Other Economics and Business Items of Note and Miscellanea

Goldman Sachs: "An Update on Student Loans: A Bigger Headwind but Still Not a Deal Breaker" (Calculated Risk)  Student debt burden on young households has increased and it has become a bigger headwind to housing demand compared to a few years ago, but the sheer number of millennials who are currently in their 20s and whose housing consumption should increase sharply in the coming years will support aggregate housing demand over the next decade and beyond.

Comcast Deal Collapse Would Kill Other Mergers in Domino Effect (Bloomberg)  Staff attorneys at the Justice Department’s antitrust division are reported nearing a recommendation to block Comcast’s plan to buy Time Warner Cable and combine the two largest U.S. cable providers.  Econintersect:  Blocking this deal will significantly increase competition in the broadband space and give the U.S. a chance of catching up with the rest of the world.

Review: Some of what is wrong with economics (Edward Chancellor, Reuters)   A well-known economics historian (author of Devil Take the Hindmost: a History of Financial Speculation, highly recommended by Econintersect) has written a review of Hubris: Why Economists Failed to Predict the Crisis and How to Avoid the Next One by Indian-born British economist Meghnad Desai.  Chancellor says that Desai "relishes exposing the flaws of his field" but when he discusses forward-looking options he is "vitiated by his own weaknesses as an economist".

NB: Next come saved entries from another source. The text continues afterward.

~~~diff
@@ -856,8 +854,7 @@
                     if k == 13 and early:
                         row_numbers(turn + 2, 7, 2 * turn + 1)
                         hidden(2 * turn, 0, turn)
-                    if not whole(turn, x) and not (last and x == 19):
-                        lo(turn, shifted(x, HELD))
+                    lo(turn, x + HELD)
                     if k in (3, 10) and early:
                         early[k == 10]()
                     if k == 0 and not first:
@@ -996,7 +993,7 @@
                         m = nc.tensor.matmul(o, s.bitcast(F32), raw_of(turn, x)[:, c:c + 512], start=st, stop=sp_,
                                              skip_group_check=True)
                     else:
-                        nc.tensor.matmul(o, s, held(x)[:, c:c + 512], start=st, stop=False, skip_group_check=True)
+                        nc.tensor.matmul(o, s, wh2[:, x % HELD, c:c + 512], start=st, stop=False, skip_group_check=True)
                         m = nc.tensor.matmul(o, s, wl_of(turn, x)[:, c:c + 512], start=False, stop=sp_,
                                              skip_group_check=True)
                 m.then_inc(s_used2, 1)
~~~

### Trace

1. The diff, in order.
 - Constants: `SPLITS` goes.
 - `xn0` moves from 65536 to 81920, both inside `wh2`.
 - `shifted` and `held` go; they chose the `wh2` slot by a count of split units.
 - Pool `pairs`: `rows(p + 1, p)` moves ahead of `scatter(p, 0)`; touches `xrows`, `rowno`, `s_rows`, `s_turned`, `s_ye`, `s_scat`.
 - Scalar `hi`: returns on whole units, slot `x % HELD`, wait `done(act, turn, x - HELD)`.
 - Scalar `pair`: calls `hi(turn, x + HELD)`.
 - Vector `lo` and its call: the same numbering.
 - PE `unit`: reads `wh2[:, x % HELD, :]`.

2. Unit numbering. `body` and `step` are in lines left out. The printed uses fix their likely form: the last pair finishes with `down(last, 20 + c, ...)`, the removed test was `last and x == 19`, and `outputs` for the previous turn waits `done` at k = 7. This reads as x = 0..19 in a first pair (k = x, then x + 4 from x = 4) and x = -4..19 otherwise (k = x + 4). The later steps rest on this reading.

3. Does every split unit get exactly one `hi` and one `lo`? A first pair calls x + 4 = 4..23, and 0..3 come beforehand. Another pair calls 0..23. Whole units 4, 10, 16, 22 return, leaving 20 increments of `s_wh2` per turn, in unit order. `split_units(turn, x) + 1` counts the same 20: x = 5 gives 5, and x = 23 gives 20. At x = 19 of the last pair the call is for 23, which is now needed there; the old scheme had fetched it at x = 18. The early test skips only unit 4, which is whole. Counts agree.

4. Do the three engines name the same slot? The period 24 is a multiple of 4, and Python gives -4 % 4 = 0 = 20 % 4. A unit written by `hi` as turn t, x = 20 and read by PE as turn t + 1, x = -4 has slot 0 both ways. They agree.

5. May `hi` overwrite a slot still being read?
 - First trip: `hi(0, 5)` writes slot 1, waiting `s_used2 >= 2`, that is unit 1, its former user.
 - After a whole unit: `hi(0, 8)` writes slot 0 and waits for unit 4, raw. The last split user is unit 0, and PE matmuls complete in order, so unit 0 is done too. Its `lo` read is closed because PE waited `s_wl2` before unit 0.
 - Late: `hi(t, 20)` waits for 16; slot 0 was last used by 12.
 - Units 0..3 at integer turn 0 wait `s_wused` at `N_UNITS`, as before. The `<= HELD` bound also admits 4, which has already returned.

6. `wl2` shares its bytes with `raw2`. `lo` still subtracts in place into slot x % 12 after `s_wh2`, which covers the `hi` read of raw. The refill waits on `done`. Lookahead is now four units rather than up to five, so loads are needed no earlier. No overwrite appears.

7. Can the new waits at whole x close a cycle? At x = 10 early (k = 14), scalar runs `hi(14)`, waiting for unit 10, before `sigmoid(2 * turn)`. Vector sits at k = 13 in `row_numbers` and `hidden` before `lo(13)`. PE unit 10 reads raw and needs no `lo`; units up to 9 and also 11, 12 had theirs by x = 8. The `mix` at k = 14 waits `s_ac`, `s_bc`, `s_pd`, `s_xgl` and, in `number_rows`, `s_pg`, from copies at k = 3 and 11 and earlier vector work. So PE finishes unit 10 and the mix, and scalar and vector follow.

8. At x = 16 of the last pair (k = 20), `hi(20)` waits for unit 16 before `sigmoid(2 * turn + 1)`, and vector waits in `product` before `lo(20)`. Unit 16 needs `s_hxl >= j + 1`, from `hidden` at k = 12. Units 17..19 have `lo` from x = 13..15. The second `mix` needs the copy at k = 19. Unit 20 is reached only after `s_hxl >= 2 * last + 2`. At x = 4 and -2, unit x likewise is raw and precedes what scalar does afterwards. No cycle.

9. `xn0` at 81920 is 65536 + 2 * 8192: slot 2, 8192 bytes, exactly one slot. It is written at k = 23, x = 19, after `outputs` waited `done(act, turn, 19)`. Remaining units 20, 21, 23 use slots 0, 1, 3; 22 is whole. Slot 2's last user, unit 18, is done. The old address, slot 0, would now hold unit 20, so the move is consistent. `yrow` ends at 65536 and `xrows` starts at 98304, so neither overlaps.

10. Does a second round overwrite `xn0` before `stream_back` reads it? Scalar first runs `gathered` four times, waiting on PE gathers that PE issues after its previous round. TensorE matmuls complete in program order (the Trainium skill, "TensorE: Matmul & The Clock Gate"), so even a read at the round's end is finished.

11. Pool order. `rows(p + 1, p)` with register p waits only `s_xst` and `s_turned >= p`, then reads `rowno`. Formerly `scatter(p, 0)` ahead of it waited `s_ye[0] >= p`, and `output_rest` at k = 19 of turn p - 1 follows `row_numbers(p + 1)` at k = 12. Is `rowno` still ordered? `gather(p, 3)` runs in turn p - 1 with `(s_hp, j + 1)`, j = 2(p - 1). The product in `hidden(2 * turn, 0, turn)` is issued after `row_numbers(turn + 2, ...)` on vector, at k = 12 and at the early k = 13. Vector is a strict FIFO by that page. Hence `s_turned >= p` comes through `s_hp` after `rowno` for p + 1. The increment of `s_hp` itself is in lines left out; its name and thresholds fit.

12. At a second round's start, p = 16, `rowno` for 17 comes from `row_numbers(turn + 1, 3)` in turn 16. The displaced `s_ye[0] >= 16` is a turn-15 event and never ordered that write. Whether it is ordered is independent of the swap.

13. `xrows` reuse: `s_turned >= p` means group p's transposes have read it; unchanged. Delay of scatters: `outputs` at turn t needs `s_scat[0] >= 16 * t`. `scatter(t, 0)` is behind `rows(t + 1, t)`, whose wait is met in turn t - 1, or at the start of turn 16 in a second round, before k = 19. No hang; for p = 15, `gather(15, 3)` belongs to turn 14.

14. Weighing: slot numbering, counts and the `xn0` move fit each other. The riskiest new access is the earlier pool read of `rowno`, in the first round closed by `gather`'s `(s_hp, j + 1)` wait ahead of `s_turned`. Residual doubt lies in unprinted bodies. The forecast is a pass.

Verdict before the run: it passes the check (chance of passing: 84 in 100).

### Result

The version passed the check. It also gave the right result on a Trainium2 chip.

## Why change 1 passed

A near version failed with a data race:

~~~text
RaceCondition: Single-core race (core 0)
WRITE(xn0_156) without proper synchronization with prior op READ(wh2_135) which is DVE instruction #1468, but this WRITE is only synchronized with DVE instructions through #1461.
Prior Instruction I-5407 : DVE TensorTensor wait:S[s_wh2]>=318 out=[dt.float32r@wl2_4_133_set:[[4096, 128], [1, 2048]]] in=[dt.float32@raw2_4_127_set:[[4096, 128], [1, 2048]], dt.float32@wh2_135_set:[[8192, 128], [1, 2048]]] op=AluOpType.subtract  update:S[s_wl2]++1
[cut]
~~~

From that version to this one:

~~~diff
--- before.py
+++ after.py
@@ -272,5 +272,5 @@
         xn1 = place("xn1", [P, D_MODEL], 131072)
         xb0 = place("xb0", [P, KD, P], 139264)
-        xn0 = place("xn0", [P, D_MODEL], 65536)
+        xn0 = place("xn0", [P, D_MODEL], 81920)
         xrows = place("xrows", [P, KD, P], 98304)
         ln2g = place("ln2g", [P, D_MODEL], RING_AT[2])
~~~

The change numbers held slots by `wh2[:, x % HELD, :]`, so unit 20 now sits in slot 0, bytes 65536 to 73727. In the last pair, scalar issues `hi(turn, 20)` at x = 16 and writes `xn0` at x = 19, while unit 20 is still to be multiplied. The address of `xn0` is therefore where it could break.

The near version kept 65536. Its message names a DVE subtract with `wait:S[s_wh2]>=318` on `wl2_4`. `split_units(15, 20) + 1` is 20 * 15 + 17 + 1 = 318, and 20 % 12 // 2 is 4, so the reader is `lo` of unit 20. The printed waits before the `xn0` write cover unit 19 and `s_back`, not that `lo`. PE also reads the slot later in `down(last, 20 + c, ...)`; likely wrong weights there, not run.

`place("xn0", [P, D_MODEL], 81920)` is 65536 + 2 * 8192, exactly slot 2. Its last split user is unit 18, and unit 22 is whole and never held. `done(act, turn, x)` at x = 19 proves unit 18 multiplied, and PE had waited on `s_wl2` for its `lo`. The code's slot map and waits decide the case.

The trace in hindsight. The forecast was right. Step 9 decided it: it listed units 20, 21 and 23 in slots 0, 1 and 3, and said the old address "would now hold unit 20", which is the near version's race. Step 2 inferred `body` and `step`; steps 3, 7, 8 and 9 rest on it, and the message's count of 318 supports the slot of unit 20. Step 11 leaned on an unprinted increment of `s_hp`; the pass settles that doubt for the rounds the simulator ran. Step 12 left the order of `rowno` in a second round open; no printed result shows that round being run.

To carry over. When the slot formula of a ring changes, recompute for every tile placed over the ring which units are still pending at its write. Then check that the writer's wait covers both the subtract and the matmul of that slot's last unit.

Regarding Desai's discussion of history, part of Chancellor's commentary invokes a criticism of attempts to make economics a science.  His summary of Desai's attempt includes:

Desai suggests that many of the flaws of economics derive from the attempt to turn the subject into a science; a development he traces back to the father of classical economics, David Ricardo, who theorised that the economy tends naturally towards equilibrium. Such a balanced state can be modelled mathematically with ease, allowing economists to satisfy their “physics envy.” As Desai points out, modern economists are wedded to mathematical models, despite the models’ reliance on highly unrealistic assumptions about the real world.

Chancellor criticizes Desai for lack of understanding of modern money and banking and finance, discussing some examples.  But then Chancellor himself provides a disappointingly shallow concluding paragraph:

If economics is to regain its status as a serious intellectual discipline, economists must be prepared to relinquish their mathematical models and rekindle the intellectual breadth that the subject has lost since Adam Smith’s day. Since the Lehman bust, they have made distressingly little progress.